И подставив ко рту сухенкие ладошки трубочкой, подмигивая к окну, где играл в шахматы совсем молоденький капитан 5-й роты Августовский, недавно кончивший академию и отбывавший свой ценз в полку, добавил дружелюбно:
– Вот, милый наш академик сразу решил… только очень уж мно-го-гранно и тонко… и при наличии резерва… А немец требует «с соблюдением крайней экономии»! Нет, интересно, ты погляди… немцы, как-будто, подсмотрели классический случай… помнишь, у меня случилось, у деревушки Фу-Чи-Су-Лян, когда мы со стрелками, ночью, прошли болото? И никакого резерва не было, а обошли и всыпали?… Фу-Чи-Су-Лян-то?… – отозвался рассеянно Бураев, только что приказавший буфетчику налить «большую», и лицо его сразу посветлело, когда он вспомнил. – Как не помнить!.. Ну, Шелемета… выпьем за Фу-Чи-Су-Лян, – чокнулся он с поручиком, закусил наскоро брусничкой и подошел к капитану Зальцу. – Задание? – пробежал немецкий текст и поглядел на кроки задачи. Болото и тут, и тут?… высота занята противником, четыре роты… единственная дорога в тыл… хорошо! У меня две роты, справа речка… левый фланг упирается в болото… гм… Так вот, исходное положение мое так…
Он схватил карандаш и набросал решение – «налетом».
– Единственно так, по-моему? Стремительной лобовой атакой, в полторы роты… Полуротой оттянуть внимание противника на речку. Мои бы ловко проделали!.. Только здесь несложней, чем у тебя под Су-Ляном. Там болотце с одной стороны было… – вдумчиво сказал он, всматриваясь в кроки. – Интересное положение, на темперамент. Лобовой атакой – и никаких.
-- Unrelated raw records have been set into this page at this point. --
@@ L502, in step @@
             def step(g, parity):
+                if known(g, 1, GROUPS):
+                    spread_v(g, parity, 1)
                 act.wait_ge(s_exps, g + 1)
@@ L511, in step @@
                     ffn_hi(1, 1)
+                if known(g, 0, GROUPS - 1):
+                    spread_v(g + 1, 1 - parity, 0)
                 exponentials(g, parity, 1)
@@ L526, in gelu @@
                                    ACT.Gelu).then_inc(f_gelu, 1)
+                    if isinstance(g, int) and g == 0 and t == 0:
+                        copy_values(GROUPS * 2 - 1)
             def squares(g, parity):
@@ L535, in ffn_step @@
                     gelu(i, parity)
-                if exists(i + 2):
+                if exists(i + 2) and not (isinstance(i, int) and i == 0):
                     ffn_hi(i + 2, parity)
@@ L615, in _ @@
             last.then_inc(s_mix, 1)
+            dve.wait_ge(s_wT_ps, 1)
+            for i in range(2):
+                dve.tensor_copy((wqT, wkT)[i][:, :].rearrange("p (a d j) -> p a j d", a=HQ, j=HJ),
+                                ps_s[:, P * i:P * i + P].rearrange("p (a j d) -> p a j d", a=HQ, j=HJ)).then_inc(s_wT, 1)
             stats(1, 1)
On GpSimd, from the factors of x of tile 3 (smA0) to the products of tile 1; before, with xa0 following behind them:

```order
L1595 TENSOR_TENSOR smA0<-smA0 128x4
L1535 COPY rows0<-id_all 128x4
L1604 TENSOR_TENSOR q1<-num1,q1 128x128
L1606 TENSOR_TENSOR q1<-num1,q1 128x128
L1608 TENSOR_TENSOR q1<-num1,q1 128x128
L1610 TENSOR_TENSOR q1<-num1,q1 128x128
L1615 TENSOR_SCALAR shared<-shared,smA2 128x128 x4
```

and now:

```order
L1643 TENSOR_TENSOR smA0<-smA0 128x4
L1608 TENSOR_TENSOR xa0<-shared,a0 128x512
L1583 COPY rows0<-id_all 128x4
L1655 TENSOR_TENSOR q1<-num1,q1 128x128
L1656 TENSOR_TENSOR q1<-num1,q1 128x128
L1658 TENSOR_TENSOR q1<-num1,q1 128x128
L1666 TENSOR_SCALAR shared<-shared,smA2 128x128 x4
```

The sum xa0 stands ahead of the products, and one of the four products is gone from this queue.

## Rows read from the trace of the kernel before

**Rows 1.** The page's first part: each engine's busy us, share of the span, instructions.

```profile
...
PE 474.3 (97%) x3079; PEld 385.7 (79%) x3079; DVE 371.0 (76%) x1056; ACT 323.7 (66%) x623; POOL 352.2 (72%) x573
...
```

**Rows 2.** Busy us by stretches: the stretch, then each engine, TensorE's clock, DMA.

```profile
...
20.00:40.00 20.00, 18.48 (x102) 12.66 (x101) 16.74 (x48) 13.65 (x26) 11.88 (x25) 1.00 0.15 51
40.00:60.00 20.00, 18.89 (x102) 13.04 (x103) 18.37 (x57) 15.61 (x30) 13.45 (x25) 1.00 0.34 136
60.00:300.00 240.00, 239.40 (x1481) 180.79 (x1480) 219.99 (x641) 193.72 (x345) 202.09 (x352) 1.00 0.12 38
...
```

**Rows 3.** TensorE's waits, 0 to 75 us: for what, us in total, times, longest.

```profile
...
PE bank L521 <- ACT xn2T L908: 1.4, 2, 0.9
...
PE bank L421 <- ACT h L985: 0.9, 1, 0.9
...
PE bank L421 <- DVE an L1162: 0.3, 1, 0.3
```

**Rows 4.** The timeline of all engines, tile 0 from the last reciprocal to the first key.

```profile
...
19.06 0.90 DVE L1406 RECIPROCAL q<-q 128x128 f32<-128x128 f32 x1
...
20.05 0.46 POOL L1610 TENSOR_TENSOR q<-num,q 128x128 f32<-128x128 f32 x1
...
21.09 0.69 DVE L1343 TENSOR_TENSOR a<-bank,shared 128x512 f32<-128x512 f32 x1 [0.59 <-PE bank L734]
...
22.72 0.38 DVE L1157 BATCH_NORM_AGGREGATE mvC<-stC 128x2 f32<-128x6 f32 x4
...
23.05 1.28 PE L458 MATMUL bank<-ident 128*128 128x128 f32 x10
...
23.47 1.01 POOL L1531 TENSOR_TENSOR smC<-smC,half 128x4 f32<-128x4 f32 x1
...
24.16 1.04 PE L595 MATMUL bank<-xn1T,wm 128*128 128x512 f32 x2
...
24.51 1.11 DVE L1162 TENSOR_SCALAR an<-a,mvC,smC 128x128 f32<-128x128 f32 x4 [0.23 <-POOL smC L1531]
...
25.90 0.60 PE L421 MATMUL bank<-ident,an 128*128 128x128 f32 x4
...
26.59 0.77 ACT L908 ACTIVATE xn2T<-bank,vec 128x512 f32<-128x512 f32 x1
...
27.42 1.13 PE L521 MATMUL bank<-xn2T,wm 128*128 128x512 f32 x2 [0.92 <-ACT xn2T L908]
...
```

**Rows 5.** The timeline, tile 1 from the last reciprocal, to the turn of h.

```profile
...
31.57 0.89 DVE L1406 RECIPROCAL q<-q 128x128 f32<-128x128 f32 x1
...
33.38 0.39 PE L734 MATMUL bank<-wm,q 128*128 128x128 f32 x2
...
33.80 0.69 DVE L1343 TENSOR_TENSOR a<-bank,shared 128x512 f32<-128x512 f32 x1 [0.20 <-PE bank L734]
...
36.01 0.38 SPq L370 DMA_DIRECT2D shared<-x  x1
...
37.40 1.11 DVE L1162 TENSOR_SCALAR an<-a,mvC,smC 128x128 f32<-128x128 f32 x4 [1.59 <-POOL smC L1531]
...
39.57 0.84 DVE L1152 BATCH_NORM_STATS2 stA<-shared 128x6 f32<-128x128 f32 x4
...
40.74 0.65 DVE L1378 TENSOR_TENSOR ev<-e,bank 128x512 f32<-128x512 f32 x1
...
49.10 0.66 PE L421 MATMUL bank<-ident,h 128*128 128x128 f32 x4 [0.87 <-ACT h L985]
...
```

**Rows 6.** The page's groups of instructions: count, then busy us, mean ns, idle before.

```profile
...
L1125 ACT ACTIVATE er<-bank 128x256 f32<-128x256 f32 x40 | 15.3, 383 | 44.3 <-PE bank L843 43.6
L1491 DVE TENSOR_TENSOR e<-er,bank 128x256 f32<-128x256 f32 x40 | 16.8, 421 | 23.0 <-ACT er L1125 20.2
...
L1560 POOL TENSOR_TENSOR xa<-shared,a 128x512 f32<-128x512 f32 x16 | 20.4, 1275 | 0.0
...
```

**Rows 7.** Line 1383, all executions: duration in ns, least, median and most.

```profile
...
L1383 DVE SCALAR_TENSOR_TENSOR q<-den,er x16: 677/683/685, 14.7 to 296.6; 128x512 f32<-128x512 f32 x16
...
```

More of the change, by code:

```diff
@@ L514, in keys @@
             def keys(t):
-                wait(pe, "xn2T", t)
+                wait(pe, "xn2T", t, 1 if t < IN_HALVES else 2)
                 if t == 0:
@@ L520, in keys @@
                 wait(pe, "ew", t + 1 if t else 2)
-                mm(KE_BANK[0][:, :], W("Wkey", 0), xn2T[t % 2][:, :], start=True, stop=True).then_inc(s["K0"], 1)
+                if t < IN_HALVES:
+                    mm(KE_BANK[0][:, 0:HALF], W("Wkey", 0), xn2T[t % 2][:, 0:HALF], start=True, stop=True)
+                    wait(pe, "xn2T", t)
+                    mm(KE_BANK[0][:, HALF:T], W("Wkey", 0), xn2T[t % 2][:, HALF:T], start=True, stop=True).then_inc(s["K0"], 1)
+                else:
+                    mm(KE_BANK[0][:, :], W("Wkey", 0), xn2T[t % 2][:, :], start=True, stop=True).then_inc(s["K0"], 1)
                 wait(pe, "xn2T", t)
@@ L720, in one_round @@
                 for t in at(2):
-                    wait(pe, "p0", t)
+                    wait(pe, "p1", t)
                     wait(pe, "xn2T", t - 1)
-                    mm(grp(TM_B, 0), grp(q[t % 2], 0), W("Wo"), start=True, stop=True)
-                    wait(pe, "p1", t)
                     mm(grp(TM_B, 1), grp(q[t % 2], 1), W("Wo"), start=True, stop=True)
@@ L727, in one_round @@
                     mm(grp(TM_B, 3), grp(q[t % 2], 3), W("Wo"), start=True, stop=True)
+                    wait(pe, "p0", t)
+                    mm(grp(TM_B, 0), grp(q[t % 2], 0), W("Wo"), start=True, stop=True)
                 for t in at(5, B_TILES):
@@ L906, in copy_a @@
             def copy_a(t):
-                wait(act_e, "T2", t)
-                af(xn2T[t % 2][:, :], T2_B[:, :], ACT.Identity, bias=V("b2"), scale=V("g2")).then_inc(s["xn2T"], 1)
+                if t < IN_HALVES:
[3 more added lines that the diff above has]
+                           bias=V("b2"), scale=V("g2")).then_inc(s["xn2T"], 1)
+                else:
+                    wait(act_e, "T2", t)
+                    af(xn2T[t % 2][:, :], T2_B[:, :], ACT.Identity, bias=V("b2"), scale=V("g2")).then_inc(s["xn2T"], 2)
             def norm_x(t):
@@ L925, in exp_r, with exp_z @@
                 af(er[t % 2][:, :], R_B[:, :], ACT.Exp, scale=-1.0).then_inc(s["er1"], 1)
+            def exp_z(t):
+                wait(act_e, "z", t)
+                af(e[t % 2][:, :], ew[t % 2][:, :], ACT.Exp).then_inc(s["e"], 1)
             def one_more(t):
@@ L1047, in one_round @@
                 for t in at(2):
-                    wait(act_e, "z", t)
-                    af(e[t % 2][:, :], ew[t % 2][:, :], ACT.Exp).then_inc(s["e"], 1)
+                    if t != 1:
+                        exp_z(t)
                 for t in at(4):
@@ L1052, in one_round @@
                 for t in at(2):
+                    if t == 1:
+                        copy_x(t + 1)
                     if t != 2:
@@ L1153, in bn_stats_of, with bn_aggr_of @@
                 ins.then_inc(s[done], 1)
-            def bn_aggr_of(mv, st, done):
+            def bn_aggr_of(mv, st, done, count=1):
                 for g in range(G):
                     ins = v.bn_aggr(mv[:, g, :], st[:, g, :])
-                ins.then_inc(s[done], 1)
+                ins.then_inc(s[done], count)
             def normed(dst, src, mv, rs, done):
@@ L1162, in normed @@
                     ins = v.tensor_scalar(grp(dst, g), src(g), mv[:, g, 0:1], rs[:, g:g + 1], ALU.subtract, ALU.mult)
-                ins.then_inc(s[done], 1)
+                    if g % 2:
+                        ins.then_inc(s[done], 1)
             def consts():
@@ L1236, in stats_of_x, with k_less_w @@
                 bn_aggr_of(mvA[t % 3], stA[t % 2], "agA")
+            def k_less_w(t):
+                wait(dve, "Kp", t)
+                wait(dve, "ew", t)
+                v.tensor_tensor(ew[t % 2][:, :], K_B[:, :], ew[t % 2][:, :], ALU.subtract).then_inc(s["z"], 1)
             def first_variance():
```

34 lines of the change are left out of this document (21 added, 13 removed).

– Что, не говорил я тебе, что ты гениус романус! Могу тебя поздравить, и задачку-то немец содрал у Юлия Цезаря, под этим… как его?… Не помните, капитан, где это Цезарь чуть было не сел в калошу, в болота-то его легион попал?… – крикнул старенький капитан Августовскому.
– Двадцать раз попадал и выходил сухим… – раздумчиво отозвался Августовский, вертя конем.
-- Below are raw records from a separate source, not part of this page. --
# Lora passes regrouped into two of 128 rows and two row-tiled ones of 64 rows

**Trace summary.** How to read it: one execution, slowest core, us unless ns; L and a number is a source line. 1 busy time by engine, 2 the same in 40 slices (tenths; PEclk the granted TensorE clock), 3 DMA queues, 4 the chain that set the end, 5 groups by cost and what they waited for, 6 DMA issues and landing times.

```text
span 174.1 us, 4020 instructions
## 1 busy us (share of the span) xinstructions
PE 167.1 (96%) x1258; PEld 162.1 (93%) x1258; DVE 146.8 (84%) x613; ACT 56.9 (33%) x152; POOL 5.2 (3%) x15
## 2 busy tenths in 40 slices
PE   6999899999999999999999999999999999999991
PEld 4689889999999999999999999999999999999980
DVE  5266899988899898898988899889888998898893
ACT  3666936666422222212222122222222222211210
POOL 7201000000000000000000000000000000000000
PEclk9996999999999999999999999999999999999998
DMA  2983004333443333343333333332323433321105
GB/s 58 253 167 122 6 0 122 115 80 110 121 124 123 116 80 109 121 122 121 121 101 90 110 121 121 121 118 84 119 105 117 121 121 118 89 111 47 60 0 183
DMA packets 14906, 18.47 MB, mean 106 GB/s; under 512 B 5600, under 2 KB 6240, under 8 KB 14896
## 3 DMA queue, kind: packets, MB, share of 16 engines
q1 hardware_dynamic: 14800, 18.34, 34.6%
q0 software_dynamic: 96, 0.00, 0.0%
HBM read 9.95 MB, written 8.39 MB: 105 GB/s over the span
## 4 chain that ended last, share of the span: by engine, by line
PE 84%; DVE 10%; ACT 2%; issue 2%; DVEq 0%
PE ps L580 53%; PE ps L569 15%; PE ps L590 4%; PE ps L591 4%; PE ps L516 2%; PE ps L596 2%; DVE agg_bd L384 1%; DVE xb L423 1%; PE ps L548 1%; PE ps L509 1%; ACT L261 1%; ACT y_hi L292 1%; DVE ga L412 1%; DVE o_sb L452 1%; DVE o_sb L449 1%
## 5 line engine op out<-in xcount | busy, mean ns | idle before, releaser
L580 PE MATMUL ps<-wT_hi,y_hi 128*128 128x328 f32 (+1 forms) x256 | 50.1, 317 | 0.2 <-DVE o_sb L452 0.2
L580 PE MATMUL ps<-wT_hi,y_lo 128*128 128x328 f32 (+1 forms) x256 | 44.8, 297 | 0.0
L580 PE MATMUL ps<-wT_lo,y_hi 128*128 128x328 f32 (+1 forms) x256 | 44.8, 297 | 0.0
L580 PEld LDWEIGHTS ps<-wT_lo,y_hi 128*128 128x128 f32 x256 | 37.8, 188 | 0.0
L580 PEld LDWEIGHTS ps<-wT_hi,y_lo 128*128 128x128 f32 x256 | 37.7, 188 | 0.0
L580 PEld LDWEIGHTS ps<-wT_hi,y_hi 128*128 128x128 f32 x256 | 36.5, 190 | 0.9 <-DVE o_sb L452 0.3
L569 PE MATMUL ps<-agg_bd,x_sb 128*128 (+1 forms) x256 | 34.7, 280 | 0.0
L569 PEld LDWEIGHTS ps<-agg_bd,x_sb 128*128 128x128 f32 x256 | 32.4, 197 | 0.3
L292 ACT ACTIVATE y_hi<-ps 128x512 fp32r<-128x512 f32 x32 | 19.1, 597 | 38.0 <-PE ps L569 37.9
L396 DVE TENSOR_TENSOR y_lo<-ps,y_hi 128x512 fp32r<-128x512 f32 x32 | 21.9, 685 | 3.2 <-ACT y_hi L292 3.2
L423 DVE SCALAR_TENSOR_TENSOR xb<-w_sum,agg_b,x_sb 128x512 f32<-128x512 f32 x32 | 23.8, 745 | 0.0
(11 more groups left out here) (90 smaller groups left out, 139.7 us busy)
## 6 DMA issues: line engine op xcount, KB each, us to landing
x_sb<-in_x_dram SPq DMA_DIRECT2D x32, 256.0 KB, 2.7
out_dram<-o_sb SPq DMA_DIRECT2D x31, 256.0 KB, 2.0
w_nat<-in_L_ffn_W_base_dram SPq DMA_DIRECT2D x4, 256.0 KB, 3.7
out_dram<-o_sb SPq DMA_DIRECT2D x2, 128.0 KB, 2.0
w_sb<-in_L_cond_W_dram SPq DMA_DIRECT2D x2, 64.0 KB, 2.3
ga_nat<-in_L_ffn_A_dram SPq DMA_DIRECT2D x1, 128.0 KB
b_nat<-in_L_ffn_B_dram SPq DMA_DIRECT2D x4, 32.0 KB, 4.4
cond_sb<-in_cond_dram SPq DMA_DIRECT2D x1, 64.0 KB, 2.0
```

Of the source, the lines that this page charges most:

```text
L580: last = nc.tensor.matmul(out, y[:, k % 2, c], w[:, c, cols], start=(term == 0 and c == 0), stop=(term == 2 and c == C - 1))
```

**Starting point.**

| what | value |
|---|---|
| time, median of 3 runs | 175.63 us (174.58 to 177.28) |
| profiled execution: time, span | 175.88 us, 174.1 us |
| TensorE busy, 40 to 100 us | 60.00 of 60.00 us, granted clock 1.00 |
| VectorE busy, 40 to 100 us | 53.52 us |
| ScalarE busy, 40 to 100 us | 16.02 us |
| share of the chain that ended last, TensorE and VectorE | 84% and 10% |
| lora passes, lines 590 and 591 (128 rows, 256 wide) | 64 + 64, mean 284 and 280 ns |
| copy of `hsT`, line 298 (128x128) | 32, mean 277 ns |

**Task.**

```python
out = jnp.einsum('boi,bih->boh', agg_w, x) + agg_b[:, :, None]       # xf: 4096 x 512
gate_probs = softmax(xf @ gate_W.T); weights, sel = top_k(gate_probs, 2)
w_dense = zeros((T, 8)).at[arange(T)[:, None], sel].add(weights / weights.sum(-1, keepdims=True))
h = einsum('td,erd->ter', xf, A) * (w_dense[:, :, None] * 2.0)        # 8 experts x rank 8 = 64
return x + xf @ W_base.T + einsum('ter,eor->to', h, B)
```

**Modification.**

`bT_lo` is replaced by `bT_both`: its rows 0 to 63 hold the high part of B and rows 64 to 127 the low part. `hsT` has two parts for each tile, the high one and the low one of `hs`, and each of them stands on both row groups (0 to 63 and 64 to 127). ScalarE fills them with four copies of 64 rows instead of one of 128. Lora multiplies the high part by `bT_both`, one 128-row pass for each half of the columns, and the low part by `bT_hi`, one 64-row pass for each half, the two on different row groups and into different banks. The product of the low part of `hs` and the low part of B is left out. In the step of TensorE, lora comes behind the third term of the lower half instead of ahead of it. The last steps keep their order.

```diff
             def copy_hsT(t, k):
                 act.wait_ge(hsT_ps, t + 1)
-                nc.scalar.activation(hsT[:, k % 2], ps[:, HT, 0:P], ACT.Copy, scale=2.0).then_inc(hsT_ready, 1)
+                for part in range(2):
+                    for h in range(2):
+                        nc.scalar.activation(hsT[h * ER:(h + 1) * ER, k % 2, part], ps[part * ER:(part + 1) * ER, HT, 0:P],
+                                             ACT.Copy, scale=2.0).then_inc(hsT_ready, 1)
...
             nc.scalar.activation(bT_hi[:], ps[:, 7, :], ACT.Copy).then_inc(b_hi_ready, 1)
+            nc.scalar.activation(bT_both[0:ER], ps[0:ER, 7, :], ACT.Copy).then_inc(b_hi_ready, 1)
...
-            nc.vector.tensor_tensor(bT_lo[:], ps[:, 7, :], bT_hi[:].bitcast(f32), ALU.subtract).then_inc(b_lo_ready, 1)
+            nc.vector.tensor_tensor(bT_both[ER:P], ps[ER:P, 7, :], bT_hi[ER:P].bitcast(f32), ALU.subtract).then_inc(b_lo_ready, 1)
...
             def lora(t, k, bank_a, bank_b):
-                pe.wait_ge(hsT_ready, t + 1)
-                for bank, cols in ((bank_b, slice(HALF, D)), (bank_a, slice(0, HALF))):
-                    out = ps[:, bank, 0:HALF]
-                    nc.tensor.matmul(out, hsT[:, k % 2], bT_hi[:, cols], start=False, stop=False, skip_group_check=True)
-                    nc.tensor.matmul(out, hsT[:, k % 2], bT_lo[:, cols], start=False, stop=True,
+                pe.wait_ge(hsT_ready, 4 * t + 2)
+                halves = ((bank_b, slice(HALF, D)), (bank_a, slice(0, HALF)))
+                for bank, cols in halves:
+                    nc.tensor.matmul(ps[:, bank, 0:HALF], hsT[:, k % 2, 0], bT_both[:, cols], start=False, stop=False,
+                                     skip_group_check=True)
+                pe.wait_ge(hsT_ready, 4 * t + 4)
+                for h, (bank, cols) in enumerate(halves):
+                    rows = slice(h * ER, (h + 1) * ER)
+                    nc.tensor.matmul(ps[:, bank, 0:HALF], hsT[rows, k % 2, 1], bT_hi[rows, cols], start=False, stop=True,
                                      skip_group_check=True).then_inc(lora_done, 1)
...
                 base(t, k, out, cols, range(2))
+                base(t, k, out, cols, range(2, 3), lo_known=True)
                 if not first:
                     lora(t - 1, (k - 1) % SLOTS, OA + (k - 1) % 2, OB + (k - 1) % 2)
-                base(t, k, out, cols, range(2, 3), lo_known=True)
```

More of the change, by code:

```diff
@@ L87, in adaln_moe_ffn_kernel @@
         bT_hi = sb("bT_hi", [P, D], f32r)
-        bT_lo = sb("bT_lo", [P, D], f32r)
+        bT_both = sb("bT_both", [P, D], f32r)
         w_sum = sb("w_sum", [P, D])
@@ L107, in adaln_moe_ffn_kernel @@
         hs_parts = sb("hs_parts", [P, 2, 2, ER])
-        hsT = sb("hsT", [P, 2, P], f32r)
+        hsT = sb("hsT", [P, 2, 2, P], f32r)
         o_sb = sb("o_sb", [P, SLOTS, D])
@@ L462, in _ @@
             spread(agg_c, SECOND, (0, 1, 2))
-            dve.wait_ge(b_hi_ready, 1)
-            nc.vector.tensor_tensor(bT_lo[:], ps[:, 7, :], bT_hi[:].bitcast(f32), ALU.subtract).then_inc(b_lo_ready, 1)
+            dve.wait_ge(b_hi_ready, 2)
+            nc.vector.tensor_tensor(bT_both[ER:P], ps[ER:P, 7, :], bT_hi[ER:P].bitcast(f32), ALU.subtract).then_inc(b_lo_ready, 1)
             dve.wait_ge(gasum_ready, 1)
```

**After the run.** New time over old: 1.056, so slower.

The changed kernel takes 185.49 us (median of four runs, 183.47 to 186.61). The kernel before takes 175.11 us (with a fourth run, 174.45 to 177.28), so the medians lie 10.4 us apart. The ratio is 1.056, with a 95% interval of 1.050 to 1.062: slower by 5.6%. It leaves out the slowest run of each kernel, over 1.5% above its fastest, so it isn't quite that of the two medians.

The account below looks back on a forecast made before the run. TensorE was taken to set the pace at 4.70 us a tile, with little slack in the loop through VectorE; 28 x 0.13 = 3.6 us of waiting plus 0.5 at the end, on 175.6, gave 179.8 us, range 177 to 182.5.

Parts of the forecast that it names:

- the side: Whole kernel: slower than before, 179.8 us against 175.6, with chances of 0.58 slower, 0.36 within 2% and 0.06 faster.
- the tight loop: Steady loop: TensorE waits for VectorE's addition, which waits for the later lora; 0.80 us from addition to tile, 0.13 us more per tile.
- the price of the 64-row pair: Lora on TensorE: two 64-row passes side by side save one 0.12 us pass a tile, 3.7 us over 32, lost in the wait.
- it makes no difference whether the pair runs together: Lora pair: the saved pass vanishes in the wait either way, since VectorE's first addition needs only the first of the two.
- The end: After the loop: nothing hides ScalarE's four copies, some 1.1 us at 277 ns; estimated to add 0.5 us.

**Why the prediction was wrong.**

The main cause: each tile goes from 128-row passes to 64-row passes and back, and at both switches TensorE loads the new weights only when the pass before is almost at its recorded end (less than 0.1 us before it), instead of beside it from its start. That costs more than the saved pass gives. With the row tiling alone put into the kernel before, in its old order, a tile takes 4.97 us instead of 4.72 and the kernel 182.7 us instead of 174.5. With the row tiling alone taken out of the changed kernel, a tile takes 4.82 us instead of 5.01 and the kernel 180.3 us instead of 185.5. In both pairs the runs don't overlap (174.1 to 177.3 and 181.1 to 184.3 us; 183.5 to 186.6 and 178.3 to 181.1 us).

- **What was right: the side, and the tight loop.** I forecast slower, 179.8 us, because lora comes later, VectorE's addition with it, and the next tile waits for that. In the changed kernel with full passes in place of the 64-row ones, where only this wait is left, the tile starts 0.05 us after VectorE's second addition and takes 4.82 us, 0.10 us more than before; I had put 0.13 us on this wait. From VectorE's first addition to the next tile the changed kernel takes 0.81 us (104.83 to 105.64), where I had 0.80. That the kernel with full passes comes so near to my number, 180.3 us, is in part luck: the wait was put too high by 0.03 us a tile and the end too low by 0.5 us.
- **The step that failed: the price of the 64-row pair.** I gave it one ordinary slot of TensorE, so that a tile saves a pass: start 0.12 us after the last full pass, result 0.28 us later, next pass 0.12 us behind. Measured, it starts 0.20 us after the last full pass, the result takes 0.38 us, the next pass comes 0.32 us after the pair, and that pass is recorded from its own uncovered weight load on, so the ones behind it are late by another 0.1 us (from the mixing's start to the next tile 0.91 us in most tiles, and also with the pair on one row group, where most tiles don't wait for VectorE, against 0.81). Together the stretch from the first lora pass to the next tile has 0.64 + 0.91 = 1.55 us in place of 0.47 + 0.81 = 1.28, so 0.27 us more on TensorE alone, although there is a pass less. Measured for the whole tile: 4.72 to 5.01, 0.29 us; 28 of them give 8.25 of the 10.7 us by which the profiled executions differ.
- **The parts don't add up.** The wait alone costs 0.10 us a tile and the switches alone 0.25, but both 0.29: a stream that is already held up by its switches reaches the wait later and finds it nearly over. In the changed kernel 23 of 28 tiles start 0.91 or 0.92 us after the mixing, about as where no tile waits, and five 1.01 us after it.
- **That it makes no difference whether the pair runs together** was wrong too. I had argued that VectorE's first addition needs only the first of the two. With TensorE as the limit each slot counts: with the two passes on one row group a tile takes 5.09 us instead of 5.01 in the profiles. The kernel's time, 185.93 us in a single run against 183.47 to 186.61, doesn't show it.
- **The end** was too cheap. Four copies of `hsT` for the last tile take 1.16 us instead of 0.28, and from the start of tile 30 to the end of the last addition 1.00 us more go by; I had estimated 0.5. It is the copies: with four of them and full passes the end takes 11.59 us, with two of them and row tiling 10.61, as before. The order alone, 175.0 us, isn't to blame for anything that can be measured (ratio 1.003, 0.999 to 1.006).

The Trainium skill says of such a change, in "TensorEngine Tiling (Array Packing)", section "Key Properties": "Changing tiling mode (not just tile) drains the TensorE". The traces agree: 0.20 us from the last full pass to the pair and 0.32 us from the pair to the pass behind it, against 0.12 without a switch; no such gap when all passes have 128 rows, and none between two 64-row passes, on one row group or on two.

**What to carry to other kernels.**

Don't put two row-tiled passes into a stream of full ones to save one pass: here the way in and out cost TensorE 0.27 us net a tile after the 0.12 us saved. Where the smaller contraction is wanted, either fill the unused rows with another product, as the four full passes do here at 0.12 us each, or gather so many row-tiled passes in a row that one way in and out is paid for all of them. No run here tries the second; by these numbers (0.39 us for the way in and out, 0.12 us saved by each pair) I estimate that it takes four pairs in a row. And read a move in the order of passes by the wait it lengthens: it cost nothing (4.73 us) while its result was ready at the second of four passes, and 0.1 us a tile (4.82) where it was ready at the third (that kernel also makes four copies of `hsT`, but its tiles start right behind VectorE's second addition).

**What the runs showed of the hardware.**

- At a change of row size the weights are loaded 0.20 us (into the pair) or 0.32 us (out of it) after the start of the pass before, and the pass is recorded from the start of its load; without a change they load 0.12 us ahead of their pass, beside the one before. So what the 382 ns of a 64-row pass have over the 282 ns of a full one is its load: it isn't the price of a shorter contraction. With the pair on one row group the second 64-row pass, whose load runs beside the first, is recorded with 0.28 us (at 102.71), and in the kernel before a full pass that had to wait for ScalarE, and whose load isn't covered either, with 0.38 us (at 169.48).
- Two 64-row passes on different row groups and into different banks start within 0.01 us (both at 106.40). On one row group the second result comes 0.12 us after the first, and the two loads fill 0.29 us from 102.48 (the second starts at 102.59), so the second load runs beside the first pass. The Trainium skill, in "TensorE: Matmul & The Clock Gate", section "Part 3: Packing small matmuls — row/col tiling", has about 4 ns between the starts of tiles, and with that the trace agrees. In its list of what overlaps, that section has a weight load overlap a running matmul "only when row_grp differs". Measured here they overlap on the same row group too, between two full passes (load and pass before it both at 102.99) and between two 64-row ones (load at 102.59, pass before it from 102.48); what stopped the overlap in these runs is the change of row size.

– Ты, голубчик-Буравчик, и сам не знаешь, что ты изобразил! Куда проще немецкого решения, ей-ей!.. Гляди, как немец распорядился… – показал он решение.
Подошли другие, и началось обсуждение. Большинством голосов признали, с командиром 2-го батальона Распоповым, считавшимся за великого знатока, что это – единственно точное решение, «чисто суворовское».
– Не доживу я, Бурав, – вздохнул Зальцо, и Бураев подумал, глядя на вздутые на висках капитана жилы, что он долго не проживет, пожалуй, – а быть тебе корпусным… в академию если попадешь, понятно. И был бы я тогда при тебе… полковничком!
– Доживешь – и будешь, – сказал Бураев, шутя, и вдруг насторожился: по устремленным глазам шедшего к нему солдата с фиолетовым узеньким конвертиком он почувствовал, что это письмо ему.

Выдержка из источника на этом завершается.